JURISPRUDENCIA

    Acto jurídico inexistente

     

    Se confirma la sentencia que declaró inexistentes diversos actos jurídicos por considerar que el poder apócrifo afecta inevitablemente a los actos jurídicos en lo que se lo utilizó.

     

     

    En la ciudad de Mar del Plata, a los 27 días del mes de setiembre de dos mil dieciocho, reunida la Excma. Cámara de Apelaciones en lo Civil y Comercial, Sala Segunda, en acuerdo ordinario a los efectos de dictar SENTENCIA ÚNICA en los autos caratulados “BARRA AIDOR CELESTE AURORA C/ SILEONI JOSE MARIO Y OTROS S/ NULIDAD DE ACTO JURÍDICO” y “BARRA AIDOR CELESTE AURORA C/ SILEONI JOSE MARIO Y OTRA S/ NULIDAD DE ACTO JURÍDICO”, habiéndose practicado oportunamente el sorteo prescripto por los artículos 168 de la Constitución de la Provincia y 263 del Código de Procedimientos en lo Civil y Comercial, resultó que la votación debía ser en el siguiente orden: Dres. Ricardo D. Monterisi y Roberto J. Loustaunau.

    El Tribunal resolvió plantear y votar las siguientes

    CUESTIONES

    1a.) Es justa la sentencia única dictada a fs. 1532/1549 del expte. N° 133.023 y fs. 353/370 del expte. N° 160.088?

    2a.) Qué pronunciamiento corresponde dictar?

    A LA PRIMERA CUESTIÓN PLANTEADA EL SEÑOR JUEZ DR. RICARDO MONTERISI DIJO:

    I) La sentencia única dictada a fs. 1532/1549 del expte. N° 133.023 y fs. 353/370 del expte. N° 160.088 viene a conocimiento de este Tribunal de Alzada con motivo de los recursos de apelación deducidos a fs. 1571 y 1589 del expte. 133.023.

    El a quo hizo lugar a las demandas promovidas por CELESTE AURORA BARRA AIDOR contra los demandados JOSÉ MARIO SILEONI, HUGO LUIS SILEONI, ALEJANDRO MARCOS DEL COTO y GRISEL ESTER CIANCI, declarando la inexistencia de los siguientes actos jurídicos: poder invocado por Erasmo Ramón Barra Aidor respecto de Clemente Tueso y María Aurora Tueso y Russo según testimonio volcado al folio N°...; sustituciones de poder instrumentadas mediante escrituras N° ... y ... pasadas ante la Notaria Susana Inés Ravalli; boleto de compraventa de fecha 5-10-1995 suscripto por Carlos Eduardo Camilli en calidad de vendedor; sustitución de poder instrumentada por escritura N° ... pasada ante el Notario Juan Mario Bernasconi; compraventa instrumentada mediante escritura N° ... pasada ante dicho Notario con relación al inmueble matrícula ... del Partido de General Pueyrredón, y compraventa instrumentada mediante escritura N° ... pasada ante el citado Notario con relación al indicado inmueble matrícula ... del Partido de General Pueyrredón.

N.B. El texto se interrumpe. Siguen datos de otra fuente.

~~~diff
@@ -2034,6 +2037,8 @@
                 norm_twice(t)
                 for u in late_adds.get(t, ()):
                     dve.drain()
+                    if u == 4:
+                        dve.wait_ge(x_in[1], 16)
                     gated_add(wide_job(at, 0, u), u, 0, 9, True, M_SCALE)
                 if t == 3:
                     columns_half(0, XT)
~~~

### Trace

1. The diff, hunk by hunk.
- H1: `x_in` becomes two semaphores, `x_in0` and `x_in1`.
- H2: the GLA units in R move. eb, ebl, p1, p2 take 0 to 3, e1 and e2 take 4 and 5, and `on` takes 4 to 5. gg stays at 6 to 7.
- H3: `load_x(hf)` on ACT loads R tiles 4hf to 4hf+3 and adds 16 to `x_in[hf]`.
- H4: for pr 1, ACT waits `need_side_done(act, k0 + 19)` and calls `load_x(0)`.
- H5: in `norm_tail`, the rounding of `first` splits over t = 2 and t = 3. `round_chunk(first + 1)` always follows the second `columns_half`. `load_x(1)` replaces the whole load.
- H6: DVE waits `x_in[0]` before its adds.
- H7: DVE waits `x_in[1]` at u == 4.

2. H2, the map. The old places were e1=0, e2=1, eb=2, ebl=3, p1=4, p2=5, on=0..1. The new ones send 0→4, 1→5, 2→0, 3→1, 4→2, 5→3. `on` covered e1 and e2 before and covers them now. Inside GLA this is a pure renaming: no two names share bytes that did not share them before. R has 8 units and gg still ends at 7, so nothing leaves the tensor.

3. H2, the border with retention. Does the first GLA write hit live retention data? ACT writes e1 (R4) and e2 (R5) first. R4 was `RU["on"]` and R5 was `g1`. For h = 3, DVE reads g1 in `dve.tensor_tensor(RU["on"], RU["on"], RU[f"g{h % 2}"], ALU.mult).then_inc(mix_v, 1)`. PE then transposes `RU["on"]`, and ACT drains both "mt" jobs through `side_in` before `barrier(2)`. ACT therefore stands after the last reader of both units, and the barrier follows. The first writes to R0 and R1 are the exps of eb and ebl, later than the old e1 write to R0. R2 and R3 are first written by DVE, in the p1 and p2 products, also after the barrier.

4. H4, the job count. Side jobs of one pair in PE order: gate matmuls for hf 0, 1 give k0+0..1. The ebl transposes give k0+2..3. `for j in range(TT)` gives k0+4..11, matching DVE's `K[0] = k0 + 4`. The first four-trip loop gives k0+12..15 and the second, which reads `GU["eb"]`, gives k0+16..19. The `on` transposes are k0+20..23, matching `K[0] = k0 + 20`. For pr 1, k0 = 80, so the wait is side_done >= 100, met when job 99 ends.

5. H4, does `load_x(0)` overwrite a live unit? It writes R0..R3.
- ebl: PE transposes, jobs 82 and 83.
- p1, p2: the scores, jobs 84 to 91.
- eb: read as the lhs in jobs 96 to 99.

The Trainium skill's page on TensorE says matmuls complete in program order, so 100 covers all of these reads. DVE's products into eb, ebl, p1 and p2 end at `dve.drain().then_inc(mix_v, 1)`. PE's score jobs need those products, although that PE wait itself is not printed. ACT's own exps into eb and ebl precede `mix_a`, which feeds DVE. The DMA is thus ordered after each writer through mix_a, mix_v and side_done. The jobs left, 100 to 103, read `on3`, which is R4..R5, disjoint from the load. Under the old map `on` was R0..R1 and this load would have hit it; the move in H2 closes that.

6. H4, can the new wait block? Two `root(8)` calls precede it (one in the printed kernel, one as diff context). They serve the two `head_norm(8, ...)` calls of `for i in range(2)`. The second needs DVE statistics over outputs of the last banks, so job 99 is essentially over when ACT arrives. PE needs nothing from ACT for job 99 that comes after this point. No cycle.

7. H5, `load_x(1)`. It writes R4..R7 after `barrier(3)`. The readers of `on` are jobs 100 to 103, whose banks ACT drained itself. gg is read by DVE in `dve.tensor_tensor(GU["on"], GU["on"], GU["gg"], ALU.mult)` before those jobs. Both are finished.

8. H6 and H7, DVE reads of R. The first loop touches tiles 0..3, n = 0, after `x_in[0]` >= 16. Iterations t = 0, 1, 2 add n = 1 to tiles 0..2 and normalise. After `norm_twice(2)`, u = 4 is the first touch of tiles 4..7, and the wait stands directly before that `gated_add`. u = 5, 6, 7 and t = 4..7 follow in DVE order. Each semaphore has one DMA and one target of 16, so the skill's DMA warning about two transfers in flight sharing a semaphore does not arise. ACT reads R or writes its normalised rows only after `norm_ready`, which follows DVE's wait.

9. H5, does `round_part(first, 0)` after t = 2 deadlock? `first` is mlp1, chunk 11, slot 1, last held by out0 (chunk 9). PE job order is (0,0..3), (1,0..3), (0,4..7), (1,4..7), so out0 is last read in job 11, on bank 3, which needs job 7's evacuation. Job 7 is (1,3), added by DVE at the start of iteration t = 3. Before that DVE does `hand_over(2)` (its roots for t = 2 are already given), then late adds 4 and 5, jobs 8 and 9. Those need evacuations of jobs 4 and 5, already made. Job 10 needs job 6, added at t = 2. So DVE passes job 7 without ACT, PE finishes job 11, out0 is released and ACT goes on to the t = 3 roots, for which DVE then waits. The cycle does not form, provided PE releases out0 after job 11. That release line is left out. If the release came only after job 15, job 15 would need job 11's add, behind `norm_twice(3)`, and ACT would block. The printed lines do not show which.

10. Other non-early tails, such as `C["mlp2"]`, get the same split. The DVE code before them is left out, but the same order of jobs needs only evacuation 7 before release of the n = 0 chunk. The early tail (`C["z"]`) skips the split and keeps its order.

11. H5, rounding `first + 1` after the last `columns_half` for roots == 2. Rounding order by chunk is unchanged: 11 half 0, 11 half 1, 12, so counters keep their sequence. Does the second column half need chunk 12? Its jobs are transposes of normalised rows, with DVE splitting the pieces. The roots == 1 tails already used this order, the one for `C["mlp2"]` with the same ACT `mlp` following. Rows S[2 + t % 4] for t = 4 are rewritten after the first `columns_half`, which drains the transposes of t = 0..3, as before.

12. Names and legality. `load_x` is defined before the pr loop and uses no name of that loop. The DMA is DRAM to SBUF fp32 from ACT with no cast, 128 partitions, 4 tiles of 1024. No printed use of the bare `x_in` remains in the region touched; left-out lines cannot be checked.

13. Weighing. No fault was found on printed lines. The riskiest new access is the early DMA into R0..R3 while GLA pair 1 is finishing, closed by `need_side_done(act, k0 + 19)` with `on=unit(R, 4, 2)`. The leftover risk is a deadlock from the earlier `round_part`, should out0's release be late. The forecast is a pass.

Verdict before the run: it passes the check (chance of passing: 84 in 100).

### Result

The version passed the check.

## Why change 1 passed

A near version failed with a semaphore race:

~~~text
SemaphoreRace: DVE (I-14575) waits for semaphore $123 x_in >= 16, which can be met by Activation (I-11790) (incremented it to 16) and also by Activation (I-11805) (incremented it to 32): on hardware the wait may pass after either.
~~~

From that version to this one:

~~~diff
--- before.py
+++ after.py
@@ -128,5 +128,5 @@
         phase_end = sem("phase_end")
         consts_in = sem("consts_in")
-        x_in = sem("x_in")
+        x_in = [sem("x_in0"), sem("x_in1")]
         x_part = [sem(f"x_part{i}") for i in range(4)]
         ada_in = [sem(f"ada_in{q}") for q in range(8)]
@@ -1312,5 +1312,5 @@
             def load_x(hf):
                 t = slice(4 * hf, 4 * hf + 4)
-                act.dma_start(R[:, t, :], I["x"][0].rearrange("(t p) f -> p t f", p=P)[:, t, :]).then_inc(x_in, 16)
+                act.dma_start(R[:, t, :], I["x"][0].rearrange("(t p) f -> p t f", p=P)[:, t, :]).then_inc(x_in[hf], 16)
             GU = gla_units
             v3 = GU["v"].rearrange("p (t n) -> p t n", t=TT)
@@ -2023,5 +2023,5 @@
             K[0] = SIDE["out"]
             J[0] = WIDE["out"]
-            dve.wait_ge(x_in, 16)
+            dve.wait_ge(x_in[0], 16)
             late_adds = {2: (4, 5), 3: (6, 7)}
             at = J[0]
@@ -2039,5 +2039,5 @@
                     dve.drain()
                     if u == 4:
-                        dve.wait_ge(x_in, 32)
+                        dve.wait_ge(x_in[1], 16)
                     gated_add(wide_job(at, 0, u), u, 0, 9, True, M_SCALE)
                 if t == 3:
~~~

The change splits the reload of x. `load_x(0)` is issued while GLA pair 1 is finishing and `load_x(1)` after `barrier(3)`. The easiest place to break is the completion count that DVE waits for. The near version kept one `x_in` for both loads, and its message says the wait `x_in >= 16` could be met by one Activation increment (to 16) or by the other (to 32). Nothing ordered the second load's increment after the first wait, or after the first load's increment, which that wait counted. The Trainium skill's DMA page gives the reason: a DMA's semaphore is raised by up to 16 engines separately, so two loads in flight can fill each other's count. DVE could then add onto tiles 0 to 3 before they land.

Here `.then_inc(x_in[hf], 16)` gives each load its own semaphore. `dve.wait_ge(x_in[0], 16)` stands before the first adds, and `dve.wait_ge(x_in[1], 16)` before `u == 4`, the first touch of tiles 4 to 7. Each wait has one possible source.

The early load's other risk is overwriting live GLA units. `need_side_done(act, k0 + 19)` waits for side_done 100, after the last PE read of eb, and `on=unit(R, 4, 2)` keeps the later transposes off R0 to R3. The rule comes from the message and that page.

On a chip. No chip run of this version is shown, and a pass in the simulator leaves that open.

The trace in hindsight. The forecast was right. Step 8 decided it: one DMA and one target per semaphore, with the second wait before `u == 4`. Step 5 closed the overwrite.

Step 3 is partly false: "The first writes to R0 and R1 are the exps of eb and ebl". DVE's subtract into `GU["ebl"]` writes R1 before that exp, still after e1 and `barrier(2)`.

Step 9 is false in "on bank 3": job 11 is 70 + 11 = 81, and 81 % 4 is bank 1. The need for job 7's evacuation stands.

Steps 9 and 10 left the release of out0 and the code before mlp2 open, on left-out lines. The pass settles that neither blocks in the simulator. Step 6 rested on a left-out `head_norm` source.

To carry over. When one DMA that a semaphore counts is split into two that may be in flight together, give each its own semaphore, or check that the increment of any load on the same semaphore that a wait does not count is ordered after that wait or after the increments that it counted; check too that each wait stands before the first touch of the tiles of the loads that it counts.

    Simultáneamente, receptó la acción por reivindicación incoada con respecto al inmueble arriba mencionado, condenando a los accionados a restituirlo a la parte actora dentro del término de diez días de quedar firme el pronunciamiento e imponiendo las costas a los vencidos.

    Rechazó el reclamo resarcitorio promovido contra el Registro de la Propiedad Inmueble, con costas a cargo de la parte actora. En cuanto a los terceros intervinientes (herederos del notario Fernández Speroni, notaria Susana Ravalli y notario Juan Mario Bernasconi), declaró que el pronunciamiento los afecta como a los litigantes principales, eximiendo de costas a los primeros e imponiendo las costas generadas por su actuación a exclusivo cargo de los terceros Ravalli y Bernasconi respectivamente.

    En los considerandos del fallo, el magistrado se pronunció -en primer término- sobre la legitimación activa de la reclamante. Expresó que según surgía de la prueba colectada, el inmueble objeto de autos se encontraba inscripto a nombre de los Sres. María Aurora Tueso y Russo y Clemente Tueso conforme declaratoria de herederos dictada en los autos “Russo Aurora Estela s/ sucesión”, revistiendo los mencionados titulares de dominio el carácter de presuntos otorgantes del poder denunciado como apócrifo.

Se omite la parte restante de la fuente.